Each array has a separate element backup store containing the attribute values of all array indexes. The JavaScript engine does not have to store any attribute attributes for array elements, because they are generally writable, enumerable, and configurable.

So what happens in the unusual case? What if you change the attribute properties of an array element?

// Please don’t ever do this!
const array = Object.defineProperty(
    [],
    '0',
    {        
        value: 'Oh noes!! 1 '.writable: false.enumerable: false.configurable: false});Copy the code

The code snippet above defines a property named “0” (which happens to be an array index), but sets its property to a non-default value.
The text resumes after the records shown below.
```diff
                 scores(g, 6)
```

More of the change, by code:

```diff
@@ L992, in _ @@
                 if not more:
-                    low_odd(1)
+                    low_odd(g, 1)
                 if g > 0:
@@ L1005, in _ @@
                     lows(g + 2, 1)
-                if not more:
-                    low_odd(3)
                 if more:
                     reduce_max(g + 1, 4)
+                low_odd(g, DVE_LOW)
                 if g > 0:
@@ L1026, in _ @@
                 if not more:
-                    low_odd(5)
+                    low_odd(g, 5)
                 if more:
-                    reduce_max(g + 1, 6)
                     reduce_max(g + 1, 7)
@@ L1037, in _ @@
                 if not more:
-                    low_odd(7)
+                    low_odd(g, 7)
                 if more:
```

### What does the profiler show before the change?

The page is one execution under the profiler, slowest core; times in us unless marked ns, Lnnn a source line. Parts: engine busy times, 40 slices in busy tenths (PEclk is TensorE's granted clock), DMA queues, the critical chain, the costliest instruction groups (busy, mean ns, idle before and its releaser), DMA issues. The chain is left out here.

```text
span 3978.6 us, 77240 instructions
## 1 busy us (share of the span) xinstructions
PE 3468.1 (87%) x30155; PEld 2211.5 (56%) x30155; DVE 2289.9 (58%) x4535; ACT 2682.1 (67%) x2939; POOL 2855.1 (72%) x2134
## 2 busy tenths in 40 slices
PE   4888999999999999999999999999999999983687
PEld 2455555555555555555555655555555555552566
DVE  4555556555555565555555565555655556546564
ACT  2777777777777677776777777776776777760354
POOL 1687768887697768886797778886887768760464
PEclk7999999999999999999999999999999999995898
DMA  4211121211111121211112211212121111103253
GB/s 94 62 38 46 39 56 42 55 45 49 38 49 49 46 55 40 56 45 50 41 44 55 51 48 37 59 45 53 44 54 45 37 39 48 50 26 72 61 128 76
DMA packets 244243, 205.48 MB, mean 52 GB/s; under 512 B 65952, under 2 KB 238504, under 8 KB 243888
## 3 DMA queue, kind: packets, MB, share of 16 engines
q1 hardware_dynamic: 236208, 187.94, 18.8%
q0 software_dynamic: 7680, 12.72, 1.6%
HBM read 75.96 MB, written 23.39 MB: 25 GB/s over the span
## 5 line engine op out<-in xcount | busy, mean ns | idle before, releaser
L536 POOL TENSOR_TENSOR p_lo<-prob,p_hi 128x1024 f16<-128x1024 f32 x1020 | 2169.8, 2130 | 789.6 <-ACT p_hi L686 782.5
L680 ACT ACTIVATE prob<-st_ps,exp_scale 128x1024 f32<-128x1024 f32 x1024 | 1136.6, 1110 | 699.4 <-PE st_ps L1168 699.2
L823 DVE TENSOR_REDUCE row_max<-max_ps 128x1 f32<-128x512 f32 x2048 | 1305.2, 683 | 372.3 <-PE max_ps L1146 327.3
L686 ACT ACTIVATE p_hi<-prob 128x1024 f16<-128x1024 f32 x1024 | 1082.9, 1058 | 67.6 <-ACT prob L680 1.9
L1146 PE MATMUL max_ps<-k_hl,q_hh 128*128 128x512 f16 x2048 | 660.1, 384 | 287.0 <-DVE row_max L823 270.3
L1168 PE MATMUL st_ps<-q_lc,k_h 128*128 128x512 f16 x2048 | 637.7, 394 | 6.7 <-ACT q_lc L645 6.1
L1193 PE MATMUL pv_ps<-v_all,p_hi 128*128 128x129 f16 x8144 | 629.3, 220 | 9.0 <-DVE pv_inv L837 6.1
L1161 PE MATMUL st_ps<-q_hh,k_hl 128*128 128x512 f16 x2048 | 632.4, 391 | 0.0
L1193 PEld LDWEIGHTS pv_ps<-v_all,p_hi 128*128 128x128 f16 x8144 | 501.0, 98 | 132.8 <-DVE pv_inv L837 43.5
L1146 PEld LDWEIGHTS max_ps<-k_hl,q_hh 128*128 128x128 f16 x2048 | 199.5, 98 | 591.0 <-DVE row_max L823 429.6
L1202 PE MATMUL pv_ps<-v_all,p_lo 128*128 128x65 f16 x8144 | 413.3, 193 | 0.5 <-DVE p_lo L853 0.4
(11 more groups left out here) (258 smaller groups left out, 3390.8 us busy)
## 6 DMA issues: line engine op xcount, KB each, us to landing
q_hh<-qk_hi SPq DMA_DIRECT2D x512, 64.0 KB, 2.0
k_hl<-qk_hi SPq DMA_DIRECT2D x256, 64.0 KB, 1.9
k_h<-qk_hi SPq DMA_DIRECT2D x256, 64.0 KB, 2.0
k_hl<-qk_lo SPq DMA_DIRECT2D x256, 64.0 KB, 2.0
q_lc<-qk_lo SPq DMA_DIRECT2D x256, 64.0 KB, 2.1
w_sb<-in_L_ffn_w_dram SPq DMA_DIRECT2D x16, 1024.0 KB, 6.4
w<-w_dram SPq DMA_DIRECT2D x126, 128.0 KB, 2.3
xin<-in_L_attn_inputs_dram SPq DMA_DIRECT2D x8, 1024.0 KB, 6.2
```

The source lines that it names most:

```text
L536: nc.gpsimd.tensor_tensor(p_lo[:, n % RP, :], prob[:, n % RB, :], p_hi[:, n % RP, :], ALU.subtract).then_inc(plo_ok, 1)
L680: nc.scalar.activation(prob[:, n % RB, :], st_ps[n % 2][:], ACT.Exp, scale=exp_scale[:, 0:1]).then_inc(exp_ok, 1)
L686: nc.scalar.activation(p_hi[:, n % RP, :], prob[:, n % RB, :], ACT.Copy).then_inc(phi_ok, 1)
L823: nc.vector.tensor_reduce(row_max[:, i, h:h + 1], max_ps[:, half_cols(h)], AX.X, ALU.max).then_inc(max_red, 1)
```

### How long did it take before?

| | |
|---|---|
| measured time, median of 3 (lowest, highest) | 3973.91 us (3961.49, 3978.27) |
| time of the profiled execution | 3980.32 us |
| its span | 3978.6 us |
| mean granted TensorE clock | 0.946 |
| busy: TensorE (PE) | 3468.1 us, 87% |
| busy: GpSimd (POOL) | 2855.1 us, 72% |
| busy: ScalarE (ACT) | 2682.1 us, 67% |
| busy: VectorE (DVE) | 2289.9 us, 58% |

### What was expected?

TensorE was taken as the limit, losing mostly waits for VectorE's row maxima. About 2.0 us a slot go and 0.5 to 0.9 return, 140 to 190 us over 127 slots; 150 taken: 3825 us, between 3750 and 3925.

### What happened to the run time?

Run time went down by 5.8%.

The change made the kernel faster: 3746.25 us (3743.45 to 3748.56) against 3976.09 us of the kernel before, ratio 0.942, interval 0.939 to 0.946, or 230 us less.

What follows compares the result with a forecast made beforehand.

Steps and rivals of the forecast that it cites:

In this edge case, the JavaScript engine represents the entire element backup store as a dictionary that maps array indexes to attribute properties.

Even if only one array element has a non-default feature, the entire array’s backup storage will fall into this slow and inefficient mode. Avoid using Object.defineProperty for array indexes!

advice

We’ve seen how the JavaScript engine stores objects and arrays, and how Shape and ICs optimize common operations on them. Based on this knowledge, we identified some practical JavaScript coding tricks that can help improve performance:

  • Always initialize objects the same way so that they do not have different shapes.
  • Do not mess with the attribute properties of array elements so that they can be stored and manipulated efficiently.